Conversely, to reject joy is to live in hell, as the Dwarf Ghost does in The Great Divorce even when beckoned toward the joy of heaven by his wife on earth, Sara Smith, who could “awaken all dead things of the universe into life” with her unmitigated joy. I will have more to say on heaven as the fulfillment of human life in chapter nine; for now I am emphasizing the way this leads us to God. It is in fact the direction this argument takes us.

Evaluation: The connection of crisis
I offer myself as Exhibit A for engaging with this crisis. As I searched for meaning in the first year of college, I knew at some level that there had to be more. There had to be something beyond this material world. In Lewis I met a fellow discoverer.
      This apologetic certainly worked for me, but does this it work generally? Not if we believe this is a logical, deductive argument. And sadly, I have often heard Lewis presented as one more logical, evidentialist apologist. This is simply not his approach. Instead, his apologetics are better seen this way: When Lewis described what he was doing with Narnia, he steadfastly denied that these stories were allegories, where each particular element had an exact meaning. Here I’m thinking of Lewis’s own The Pilgrim’s Regress, but even more of John Bunyan’s landmark The Pilgrim’s Progress, where the Pilgrim, Christian, meets the Slough of Despair, which is not surprisingly about facing despair in the Christian life. Or Lewis points to the giant who represents despair:
If Aslan represented the immaterial Deity in the same way in which Giant Despair represents Despair, he would be an allegorical figure. In reality however he is an invention giving an imaginary answer to the question, “What might Christ become like if there were a world like Narnia and He chose to be incarnate and die and rise again in that world as He actually has done in ours. So in “Perelandra.” This works out a supposition. (“Suppose, even now, in some other planet there were a first couple undergoing the same that Adam and Eve underwent here, but successfully.”
Lewis is drawing then a supposition, not an allegory or deductively logical argument. Indeed, as the citation above suggests, it is based on imagination. If it is an apologetic argument, it is an imaginative one. And I believe that makes it more powerful because it “baptizes” our imagination, just as George MacDonald’s Phantastes baptized Lewis’s imagination in February 1916.
         Does this apologetic work? It works for Lewis because of his formidable imagination. In many ways, this is a literary more than philosophical argument. It is important here to recall his preaching in that University chapel:
In speaking of this desire for our own far-off country, which we find in ourselves even now, I feel a certain shyness. I am almost committing an indecency. I am trying to rip open the inconsolable secret in each of you—the secret that hurts to much that you take your revenge on it by calling it names like Nostalgia and Romanticism and Adolesence….

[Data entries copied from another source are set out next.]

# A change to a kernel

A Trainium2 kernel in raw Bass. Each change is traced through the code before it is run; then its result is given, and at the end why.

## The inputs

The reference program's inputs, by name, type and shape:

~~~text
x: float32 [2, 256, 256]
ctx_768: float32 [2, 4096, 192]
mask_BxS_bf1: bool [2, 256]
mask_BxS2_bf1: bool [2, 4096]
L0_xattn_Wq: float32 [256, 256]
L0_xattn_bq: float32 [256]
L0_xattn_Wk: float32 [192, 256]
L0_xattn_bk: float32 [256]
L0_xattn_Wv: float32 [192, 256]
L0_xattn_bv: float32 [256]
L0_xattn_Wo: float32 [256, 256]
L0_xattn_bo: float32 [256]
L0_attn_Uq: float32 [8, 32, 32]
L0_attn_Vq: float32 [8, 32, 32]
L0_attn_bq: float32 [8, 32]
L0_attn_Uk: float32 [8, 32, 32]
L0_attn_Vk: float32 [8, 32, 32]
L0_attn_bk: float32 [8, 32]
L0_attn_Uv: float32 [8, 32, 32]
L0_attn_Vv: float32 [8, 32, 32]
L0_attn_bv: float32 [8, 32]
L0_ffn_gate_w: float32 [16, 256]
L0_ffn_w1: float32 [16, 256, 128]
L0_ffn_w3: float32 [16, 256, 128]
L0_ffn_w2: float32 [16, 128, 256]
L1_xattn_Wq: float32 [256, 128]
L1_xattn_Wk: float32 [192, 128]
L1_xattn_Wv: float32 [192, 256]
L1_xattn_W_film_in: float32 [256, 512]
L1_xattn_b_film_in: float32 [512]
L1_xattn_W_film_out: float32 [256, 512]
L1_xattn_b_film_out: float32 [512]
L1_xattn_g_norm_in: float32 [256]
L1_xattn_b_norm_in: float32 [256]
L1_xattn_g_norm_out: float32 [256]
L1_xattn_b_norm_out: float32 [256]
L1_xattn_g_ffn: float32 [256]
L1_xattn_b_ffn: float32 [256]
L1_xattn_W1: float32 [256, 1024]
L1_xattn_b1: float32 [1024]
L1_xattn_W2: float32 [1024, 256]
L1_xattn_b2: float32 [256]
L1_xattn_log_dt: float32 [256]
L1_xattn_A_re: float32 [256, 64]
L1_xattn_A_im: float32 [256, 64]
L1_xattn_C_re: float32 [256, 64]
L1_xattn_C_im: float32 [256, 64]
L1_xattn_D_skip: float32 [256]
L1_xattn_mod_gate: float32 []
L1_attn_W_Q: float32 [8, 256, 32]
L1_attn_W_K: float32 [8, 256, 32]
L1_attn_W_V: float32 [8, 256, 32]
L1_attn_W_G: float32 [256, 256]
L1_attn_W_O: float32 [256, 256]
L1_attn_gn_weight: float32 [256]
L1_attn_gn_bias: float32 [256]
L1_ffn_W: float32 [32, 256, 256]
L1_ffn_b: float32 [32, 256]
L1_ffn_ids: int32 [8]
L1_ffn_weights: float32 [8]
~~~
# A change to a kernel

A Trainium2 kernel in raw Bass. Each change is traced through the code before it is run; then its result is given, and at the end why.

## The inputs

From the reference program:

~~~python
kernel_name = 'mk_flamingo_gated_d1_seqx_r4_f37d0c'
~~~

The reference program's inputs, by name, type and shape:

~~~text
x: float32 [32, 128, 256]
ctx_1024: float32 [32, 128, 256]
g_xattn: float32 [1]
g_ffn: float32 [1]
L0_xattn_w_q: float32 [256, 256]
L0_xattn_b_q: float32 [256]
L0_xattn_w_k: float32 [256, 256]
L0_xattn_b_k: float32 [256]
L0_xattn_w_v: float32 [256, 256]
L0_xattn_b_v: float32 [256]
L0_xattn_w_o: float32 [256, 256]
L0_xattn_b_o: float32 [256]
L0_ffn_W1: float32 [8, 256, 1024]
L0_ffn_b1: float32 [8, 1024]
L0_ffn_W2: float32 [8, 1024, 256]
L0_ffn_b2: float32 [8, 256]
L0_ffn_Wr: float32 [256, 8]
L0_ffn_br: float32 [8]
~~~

    This task—to open up our latent desire for something more than this world has to offer—is one I took up with a worship team in which we started with that beautiful Harold Arlen tune with lyrics by E. Y. Harburg from the playbook of American movies, Somewhere Over the Rainbow:
Somewhere over the rainbow, skies are blue
And the dreams that you dare to dream,
Really do come true. 
We played the song to remind our congregation that Lewis was right: we desire heaven almost as naturally as we breathe. It doesn’t even take Scripture to evoke those thoughts. They lie close.